Australia pioneers ‘stacking’ of microcredentials into degrees

Lego model of the Sydney Opera House being constructed as a metaphor for microcredentials

Source: Getty

Scale up: a ‘microcredentials marketplace’ will allow learners to build up credits

Australia is pioneering the stacking of microcredentials into more illustrious qualifications as the pandemic injects urgency into the roll-out of lifelong learning.

The Sydney-based Universities Admissions Centre (UAC) has won a federal government tender to develop Australia’s first online “microcredentials marketplace”, allowing people to appraise short courses and how they can be combined into full degrees.

The microcredentials marketplace, which will take about two years to develop, will provide a nationally consistent platform so that students can compare course outcomes, duration, delivery mode and credit point value. It is being funded by a A$4.3 million (£2.3 million) grant announced in mid-2020 by Dan Tehan, who was then education minister, after dozens of universities had rolled out short online courses supported by Canberra’s higher education relief package.

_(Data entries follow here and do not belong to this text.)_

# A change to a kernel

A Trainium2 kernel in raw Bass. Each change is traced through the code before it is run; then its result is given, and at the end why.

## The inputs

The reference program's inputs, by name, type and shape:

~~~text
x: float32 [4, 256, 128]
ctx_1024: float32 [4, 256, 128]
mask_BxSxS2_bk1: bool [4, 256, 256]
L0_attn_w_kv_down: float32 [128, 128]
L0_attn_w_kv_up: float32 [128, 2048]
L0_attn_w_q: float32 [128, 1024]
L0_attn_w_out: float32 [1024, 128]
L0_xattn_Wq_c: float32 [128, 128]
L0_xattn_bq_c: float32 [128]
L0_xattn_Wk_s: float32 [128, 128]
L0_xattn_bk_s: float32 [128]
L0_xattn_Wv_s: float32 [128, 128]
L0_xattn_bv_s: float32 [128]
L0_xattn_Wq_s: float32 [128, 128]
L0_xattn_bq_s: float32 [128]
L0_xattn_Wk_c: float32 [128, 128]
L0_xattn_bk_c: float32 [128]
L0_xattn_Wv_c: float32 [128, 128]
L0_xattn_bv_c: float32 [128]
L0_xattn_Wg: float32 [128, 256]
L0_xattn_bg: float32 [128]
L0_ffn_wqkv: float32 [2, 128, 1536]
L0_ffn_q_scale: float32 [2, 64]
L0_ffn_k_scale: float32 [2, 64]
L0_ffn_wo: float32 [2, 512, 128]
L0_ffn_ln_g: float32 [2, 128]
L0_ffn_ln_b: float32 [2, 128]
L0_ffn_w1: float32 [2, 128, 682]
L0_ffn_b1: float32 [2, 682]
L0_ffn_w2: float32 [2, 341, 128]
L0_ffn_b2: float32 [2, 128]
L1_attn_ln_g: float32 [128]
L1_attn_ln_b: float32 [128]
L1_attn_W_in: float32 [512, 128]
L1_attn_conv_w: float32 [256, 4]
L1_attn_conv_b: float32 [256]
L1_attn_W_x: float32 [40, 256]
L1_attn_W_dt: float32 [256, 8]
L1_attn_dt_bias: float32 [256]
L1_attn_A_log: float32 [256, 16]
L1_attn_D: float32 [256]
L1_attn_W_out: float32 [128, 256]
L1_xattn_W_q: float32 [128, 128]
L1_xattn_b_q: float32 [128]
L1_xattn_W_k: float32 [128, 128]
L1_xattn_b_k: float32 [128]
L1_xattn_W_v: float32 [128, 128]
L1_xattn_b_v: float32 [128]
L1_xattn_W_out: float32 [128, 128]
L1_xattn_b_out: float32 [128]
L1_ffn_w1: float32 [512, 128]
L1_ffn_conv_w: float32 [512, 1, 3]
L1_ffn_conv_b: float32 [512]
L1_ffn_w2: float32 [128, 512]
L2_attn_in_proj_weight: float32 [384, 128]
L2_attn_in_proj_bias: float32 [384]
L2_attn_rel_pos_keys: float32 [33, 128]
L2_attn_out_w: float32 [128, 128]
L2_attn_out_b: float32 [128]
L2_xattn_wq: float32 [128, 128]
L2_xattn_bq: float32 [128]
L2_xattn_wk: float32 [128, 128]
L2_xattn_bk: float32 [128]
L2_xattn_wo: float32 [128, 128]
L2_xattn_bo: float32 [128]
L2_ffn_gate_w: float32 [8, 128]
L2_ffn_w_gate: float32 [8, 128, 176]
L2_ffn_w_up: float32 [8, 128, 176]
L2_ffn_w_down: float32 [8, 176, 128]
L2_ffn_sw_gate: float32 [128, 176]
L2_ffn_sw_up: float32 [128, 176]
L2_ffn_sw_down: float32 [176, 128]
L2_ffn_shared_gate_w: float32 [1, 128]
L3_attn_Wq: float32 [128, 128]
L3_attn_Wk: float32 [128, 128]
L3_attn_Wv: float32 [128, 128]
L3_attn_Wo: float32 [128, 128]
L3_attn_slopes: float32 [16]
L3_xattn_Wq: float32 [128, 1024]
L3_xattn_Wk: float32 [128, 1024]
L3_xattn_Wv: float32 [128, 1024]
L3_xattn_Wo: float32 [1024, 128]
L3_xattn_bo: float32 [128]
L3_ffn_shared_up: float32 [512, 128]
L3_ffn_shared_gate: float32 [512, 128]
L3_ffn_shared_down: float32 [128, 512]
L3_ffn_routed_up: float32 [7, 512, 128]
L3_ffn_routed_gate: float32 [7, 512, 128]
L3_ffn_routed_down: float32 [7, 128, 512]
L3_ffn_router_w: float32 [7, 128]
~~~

The heavily discounted courses proved popular with Australians who found themselves with time on their hands because of the pandemic’s impacts. “Microcredentials address the most common barriers cited by adult workers who are not intending to undertake further formal training or study: time and cost,” Mr Tehan said at the time.

Separately, the UAC has signed up its first client for an academic credit management system that helps university applicants calculate how much advanced standing they will receive for previous qualifications.

A 2019 study commissioned by the UAC found that the management of academic credit was extraordinarily frustrating for staff and students alike. Inefficient processes, inconsistent terminology and erratic judgements were costing Australian universities about A$37 million a year – A$125 per application – and adding as much as two months to the university admissions process.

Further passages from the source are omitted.